Are the Concepts in
the Common Core New?
By Jill Jenkins
I
collect old text books, a fitting hobby for a retired teacher. Over the forty years of my career I have
quite a collection and some I inherited from my grandmother and my great
grandmother. When you really look at
what selections were in these old books it is surprising. My great grandmother’s Fifth Reader from
the late 1800’s, contains rigorous selections of both fiction and nonfiction in
a variety of genres. There are short stories by Nathaniel
Hawthorne, an epic
poem by Henry
Wadsworth Longfellow, poetry by W. B. Yeats, essays by Ralph Waldo Emerson,
and presidential speeches and one of William Shakespeare’s
plays. After each selection there
are study questions that ask the reader to find details from the selection to
support a positon.
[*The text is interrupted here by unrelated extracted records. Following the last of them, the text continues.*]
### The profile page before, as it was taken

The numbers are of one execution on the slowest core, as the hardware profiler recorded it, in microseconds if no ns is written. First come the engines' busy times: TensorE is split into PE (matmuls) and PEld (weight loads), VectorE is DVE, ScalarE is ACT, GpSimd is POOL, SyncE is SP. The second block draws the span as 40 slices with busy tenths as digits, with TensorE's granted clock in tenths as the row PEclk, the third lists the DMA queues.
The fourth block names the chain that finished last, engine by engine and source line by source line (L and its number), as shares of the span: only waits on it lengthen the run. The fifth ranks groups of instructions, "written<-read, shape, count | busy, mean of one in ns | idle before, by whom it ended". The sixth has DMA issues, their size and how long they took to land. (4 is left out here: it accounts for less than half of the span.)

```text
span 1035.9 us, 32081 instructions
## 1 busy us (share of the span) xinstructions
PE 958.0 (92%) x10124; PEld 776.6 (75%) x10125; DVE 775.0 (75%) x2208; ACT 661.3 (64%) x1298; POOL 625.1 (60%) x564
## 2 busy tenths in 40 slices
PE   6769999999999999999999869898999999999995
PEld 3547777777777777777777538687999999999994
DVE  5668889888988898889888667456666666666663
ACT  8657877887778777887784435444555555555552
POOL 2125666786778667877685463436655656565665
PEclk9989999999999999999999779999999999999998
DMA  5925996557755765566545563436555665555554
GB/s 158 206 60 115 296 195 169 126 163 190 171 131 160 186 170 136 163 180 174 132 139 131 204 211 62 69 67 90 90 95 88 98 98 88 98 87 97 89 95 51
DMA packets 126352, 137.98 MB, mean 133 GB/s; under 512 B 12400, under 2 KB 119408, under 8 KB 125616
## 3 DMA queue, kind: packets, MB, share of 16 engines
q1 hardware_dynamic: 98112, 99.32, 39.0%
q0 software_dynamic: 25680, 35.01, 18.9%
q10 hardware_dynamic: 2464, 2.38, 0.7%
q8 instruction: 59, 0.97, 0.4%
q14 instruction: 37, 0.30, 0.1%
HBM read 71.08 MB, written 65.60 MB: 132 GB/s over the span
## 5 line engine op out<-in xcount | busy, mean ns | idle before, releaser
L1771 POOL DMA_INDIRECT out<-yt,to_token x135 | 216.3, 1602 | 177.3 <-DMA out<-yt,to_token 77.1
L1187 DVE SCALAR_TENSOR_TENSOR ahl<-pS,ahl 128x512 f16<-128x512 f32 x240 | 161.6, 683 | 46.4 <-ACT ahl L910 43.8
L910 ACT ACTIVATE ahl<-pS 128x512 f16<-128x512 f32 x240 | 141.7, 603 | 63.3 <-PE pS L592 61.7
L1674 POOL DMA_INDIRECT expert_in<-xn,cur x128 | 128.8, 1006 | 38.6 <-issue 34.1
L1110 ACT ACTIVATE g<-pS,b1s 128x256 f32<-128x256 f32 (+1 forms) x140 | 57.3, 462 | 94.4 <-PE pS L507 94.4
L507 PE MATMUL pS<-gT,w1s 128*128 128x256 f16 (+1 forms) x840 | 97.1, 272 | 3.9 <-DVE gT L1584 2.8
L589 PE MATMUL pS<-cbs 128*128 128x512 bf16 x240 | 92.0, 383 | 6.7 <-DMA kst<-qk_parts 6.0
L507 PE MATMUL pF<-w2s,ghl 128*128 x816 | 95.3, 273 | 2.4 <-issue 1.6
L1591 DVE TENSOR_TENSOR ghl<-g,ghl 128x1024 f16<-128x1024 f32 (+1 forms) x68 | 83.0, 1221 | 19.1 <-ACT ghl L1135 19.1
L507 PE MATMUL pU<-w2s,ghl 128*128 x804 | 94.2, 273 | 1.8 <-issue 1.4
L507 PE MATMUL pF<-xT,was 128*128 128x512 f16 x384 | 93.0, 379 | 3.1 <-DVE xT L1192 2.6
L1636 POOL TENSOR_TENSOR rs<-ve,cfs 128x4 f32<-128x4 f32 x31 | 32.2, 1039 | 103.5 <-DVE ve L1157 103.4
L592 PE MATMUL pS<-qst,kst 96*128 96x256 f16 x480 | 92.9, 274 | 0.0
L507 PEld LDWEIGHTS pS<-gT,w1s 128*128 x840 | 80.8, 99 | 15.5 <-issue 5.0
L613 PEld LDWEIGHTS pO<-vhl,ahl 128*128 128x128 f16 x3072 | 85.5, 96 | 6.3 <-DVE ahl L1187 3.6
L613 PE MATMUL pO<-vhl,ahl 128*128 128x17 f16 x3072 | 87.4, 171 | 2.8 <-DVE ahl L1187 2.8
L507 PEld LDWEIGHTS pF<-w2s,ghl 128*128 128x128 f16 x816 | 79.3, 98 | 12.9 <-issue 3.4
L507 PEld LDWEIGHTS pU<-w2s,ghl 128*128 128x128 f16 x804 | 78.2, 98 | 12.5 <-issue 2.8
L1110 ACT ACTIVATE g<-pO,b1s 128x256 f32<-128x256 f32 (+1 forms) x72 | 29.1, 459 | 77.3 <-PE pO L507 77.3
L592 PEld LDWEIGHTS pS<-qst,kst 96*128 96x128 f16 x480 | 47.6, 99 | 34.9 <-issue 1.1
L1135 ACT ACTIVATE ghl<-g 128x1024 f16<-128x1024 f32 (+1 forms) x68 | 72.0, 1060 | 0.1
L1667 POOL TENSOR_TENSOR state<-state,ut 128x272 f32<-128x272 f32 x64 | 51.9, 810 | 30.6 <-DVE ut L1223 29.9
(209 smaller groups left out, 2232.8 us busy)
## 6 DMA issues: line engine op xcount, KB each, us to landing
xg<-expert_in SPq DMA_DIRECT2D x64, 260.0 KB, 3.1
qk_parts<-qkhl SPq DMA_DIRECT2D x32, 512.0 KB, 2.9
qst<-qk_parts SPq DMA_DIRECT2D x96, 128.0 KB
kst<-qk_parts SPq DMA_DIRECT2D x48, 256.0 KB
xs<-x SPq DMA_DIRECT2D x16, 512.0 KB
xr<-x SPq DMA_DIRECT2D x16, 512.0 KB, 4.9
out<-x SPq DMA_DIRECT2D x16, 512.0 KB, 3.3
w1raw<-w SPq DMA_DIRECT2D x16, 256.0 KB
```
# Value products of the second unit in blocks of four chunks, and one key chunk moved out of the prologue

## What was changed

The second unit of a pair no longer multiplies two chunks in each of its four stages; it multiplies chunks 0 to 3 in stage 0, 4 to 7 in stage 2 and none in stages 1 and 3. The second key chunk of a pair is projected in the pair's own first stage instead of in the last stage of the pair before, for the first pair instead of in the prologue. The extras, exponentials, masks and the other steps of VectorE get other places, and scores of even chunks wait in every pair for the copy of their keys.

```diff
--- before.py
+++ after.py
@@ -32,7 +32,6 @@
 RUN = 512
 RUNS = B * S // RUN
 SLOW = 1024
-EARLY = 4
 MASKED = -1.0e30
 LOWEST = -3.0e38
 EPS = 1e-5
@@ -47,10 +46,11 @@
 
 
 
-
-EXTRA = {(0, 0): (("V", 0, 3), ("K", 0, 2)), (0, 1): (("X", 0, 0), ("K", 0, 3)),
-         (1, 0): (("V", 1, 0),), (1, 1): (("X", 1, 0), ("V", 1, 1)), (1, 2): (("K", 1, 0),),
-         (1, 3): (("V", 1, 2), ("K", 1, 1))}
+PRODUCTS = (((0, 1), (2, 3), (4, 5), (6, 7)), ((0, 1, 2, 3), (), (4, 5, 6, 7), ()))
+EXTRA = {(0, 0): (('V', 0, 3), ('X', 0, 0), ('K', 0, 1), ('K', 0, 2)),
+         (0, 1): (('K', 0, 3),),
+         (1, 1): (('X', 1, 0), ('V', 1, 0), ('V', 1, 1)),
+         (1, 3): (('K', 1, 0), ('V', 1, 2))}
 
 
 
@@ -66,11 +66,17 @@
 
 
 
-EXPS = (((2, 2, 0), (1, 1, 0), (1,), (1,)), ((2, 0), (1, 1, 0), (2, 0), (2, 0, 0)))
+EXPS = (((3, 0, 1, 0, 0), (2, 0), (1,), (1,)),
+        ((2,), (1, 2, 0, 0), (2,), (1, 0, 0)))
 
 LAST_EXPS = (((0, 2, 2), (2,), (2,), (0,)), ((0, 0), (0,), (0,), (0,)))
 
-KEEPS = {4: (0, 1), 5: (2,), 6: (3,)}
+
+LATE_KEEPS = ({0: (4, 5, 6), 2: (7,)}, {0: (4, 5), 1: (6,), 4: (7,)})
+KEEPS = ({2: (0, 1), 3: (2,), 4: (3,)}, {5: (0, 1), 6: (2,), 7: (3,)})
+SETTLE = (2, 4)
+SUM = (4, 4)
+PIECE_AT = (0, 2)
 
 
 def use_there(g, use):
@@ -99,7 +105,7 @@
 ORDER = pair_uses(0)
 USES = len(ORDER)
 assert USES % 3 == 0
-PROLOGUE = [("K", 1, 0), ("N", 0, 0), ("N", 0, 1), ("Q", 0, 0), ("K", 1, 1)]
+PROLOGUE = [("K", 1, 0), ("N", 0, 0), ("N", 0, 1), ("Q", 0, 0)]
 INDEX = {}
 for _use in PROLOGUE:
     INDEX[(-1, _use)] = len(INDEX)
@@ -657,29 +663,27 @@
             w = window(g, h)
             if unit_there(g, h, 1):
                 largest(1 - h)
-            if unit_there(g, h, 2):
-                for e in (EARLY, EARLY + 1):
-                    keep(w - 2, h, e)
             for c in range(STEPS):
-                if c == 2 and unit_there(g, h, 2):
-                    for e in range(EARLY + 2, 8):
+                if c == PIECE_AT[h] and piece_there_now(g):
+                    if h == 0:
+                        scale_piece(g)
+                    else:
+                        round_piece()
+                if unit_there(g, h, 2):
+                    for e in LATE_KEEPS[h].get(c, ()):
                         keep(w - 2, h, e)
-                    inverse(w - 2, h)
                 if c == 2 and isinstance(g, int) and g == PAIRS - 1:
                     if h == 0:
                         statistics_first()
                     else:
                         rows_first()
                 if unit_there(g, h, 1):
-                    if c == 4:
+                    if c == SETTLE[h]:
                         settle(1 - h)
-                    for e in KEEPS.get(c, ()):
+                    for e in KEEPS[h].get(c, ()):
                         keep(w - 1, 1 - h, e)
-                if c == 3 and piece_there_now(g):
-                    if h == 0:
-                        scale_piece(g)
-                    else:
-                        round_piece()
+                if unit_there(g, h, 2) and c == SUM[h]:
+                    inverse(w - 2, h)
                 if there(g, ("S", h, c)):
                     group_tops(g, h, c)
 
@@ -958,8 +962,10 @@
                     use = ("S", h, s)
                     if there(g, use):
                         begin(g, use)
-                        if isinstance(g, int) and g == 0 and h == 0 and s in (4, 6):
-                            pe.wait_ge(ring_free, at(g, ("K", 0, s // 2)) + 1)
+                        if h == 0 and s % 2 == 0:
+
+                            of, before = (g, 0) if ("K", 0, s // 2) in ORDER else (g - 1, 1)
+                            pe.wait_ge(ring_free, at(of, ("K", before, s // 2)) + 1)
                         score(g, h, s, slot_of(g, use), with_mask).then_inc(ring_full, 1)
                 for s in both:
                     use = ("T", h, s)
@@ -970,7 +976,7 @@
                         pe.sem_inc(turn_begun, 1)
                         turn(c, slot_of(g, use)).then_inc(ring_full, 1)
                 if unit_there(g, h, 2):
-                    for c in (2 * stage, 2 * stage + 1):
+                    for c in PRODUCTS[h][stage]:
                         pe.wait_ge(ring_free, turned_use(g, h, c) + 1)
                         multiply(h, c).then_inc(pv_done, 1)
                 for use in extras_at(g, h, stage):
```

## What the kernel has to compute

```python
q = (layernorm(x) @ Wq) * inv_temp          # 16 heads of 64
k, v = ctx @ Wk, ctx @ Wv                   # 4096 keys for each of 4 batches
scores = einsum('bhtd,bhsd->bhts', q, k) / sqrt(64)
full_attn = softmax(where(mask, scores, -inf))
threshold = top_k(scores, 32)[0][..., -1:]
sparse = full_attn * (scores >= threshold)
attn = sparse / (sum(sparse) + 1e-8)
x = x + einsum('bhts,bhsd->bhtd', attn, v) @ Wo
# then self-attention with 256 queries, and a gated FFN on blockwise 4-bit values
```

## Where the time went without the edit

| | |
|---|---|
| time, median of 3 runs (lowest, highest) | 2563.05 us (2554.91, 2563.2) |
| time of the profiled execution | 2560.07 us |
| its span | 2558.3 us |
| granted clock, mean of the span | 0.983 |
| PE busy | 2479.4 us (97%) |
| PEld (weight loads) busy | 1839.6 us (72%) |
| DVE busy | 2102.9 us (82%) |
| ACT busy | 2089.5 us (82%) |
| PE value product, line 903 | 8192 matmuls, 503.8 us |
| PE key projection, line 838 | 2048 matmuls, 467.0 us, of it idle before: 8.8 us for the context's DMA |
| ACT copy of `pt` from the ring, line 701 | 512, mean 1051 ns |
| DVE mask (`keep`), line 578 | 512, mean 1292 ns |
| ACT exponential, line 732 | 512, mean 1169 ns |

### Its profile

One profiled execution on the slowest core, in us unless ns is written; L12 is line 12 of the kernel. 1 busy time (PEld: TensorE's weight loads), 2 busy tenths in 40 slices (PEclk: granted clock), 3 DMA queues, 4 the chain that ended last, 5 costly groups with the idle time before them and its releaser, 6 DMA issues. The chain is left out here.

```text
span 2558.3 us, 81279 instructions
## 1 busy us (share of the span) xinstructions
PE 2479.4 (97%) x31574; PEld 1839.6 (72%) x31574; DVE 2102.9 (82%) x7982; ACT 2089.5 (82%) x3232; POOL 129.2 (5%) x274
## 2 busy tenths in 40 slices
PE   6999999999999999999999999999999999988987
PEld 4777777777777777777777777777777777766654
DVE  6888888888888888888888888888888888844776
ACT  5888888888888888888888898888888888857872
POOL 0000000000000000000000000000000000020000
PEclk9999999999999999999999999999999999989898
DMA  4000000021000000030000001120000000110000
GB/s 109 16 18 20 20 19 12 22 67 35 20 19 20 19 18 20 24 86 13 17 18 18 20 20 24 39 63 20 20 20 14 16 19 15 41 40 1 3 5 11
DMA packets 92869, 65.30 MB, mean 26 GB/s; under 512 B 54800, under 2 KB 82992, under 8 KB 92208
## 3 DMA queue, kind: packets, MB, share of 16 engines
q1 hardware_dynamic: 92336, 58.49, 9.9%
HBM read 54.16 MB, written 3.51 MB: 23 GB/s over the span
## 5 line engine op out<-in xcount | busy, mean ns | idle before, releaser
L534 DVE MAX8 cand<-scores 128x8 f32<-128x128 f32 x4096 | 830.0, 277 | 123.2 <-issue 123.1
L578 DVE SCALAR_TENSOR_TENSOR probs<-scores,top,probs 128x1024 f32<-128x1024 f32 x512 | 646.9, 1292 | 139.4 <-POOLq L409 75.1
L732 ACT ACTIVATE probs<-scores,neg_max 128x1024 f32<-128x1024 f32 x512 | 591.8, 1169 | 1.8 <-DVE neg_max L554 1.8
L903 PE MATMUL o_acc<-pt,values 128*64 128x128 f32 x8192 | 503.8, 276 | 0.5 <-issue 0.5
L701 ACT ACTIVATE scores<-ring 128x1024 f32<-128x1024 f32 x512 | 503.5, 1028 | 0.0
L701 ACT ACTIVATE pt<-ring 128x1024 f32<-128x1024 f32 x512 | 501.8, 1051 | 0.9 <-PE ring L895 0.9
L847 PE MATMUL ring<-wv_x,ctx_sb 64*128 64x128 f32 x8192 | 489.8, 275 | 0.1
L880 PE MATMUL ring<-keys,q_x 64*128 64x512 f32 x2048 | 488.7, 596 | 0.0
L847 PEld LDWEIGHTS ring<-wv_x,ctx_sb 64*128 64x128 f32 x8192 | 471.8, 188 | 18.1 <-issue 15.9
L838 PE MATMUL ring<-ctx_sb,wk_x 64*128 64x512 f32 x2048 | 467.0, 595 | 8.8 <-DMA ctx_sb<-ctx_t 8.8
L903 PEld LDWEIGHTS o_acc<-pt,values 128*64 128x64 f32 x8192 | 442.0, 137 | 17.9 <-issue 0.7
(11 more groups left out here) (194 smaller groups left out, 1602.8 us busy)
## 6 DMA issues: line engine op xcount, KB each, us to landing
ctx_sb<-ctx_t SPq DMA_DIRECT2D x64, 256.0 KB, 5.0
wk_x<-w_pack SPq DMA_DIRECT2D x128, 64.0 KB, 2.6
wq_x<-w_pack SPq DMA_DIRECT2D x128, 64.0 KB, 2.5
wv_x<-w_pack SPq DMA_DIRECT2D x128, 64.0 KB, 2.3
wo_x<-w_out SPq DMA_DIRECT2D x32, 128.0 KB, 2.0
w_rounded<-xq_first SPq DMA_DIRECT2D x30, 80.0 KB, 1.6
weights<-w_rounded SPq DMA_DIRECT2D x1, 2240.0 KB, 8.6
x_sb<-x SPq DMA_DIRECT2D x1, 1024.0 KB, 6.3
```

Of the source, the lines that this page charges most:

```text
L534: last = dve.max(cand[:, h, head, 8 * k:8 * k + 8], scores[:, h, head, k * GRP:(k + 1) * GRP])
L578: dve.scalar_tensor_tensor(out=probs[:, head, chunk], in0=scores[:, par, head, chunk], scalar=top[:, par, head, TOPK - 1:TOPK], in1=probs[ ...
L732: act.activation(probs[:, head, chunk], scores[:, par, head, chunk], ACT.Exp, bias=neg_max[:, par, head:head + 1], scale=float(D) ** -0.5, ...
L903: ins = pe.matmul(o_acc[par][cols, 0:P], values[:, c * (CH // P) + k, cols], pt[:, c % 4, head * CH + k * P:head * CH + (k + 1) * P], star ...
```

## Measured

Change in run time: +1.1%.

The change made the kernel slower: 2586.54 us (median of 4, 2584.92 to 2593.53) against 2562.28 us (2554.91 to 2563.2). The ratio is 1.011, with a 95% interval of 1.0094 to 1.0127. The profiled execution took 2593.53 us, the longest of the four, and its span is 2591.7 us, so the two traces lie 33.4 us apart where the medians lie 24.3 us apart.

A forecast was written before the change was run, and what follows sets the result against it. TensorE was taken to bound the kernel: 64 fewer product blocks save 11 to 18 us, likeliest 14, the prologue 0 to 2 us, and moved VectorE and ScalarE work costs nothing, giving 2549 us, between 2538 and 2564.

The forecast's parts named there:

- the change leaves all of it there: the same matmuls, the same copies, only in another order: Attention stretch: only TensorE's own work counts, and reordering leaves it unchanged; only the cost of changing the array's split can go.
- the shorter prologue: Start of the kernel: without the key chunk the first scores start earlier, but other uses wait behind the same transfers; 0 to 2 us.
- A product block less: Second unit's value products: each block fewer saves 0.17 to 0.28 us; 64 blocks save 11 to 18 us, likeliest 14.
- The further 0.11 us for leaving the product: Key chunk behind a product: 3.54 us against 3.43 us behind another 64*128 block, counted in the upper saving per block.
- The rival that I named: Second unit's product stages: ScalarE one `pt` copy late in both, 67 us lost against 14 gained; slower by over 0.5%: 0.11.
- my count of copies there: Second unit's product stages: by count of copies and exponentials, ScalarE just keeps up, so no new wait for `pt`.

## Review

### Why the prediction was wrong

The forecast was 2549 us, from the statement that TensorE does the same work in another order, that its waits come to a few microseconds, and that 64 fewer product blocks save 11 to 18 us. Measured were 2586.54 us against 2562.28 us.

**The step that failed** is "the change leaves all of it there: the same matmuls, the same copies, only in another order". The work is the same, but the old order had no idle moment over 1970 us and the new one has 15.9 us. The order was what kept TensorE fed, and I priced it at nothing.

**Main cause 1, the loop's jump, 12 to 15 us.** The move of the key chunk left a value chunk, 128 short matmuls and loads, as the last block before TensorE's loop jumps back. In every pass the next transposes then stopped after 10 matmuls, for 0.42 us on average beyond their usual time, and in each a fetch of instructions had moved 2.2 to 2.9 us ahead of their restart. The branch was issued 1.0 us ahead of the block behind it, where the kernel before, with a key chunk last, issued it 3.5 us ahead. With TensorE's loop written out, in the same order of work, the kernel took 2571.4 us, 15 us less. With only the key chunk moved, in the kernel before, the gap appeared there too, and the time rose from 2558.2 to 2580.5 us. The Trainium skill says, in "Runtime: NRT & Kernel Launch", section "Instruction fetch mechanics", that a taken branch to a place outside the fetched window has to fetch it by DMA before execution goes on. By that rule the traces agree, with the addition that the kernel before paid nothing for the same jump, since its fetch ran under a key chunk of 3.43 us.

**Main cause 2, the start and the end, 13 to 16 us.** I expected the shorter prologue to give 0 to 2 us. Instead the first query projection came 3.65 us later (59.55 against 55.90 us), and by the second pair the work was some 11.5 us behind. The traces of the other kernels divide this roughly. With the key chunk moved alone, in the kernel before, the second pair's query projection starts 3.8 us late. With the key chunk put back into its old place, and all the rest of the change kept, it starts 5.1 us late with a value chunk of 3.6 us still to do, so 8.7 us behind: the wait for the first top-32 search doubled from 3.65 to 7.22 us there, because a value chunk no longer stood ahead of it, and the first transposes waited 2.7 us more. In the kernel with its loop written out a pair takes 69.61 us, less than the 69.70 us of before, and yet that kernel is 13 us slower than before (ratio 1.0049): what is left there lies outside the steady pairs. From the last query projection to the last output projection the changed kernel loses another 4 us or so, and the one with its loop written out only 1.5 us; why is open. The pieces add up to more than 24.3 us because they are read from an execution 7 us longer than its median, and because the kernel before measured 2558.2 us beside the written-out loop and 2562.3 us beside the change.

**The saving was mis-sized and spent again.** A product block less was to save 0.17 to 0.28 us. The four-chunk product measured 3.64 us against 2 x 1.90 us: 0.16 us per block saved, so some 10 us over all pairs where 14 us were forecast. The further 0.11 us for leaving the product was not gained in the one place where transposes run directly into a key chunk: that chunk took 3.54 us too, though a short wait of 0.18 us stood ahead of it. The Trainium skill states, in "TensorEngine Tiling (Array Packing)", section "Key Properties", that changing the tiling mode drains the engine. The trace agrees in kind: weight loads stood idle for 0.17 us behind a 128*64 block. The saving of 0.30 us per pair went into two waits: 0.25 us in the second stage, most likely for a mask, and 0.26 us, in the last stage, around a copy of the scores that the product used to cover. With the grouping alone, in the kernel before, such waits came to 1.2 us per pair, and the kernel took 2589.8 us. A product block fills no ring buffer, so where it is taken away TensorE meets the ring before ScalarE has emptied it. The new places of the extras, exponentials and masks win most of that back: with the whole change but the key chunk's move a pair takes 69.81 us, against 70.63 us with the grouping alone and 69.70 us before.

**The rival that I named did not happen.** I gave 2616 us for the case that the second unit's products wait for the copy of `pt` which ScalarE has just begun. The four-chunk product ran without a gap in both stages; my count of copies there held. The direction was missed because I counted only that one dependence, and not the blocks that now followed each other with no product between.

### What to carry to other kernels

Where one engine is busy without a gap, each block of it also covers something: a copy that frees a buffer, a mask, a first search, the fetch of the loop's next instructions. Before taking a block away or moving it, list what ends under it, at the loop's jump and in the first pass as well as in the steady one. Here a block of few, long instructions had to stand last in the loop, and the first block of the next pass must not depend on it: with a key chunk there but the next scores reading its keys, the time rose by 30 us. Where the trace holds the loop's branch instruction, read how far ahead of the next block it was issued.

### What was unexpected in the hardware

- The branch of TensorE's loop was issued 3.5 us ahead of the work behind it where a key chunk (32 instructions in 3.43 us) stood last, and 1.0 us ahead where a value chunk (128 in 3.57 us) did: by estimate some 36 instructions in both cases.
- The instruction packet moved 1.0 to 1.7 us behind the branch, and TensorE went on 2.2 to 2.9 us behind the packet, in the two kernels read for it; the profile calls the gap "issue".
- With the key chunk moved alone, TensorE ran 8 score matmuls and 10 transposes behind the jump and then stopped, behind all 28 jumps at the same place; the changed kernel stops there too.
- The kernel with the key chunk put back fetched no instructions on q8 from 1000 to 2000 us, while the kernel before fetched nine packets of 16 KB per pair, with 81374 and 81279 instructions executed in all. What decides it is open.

The variety of different
genres, the difficulty of each selection and the strategies in the new Core
Curriculum are not all that different from this text, except this is a fifth
grade text and the selections and the learning goals appear to correspond with
the current ninth grade curriculum.
Why are
teachers claiming the new Core Curriculum requires students to read more
difficult literary selections and the rigor is overwhelming to their students? The English Language Arts Curriculum had
deteriorated over the decades. When I
began teaching forty years ago, the curriculum in Language Arts, or as we used
to call it, English, was very similar in difficulty to the new Core
Curriculum. Then adolescent literature
was born. Students loved these
action-packed pieces of Pablum that can be digested in one or two
sittings. Why not! I loved Mad
Magazine and Archie Comic books
when I was a child and my parents allowed me to read all I wanted. I just couldn’t write a book report on them
and get credit at school. That was still
no problem. I just hoofed it to the
local library, checked out a real book and read it as well. When teachers learned they no longer had to
fight students to get them to read, they put away William Shakespeare and
Charles Dickens and handed the students S. E. Hinton’s The Outsiders. At first these adolescent literature books
were used for grades fifth through eighth and the students still got to read
the classics in high school. The
standards continued to deteriorate and soon students in seventh grade were
reading fourth and fifth grade books and students in high school were reading S. E. Hinton’s The Outsiders. Finally students were actually writing book reports
and getting credit for comic books, now called Graphic Novels. What a wonderful place, America is! This is beginning to remind me of Ray
Bradbury’s Fahrenheit 451. At this rate, soon students won’t be required
to read at all. Just watch the movie.
Suddenly
reality set in when the United States discovered it was scoring lower on
standard examinations that our friends in Europe. Now, some people are ready to throw away
textbooks and novels and settle for a series of on-line reading selections with
short quizzes and essay questions. Hold
on there, grasshopper. That may not be what we need. Bill Gates, not really Bill himself, but the Bill Gates Foundation collected a
group of outstanding educators ( I know this because one of my good friends
worked with them) to develop units that incorporate all of the learning goals
of the new Core Curriculum while still teaching real pieces of literature. Mind you Bill Gates and his team did not
write the learning goals. That was a
group of educators and their governors.
The wonderful thing is they even added some ideas from the affective
domain or what we used to call Character Education. This is like a blast from the past, theme
based units synthesizing writing skills and reading skills and using genuine
literary selections like To Kill A Mockingbird by Harper Lee and Romeo and Juliet by William Shakespeare.
Speaking
only as an old English (Language Arts) teacher, before you criticize the Common
Core, compare it to the Readers, textbooks, our grandparents used and the
curriculum that was taught forty years ago.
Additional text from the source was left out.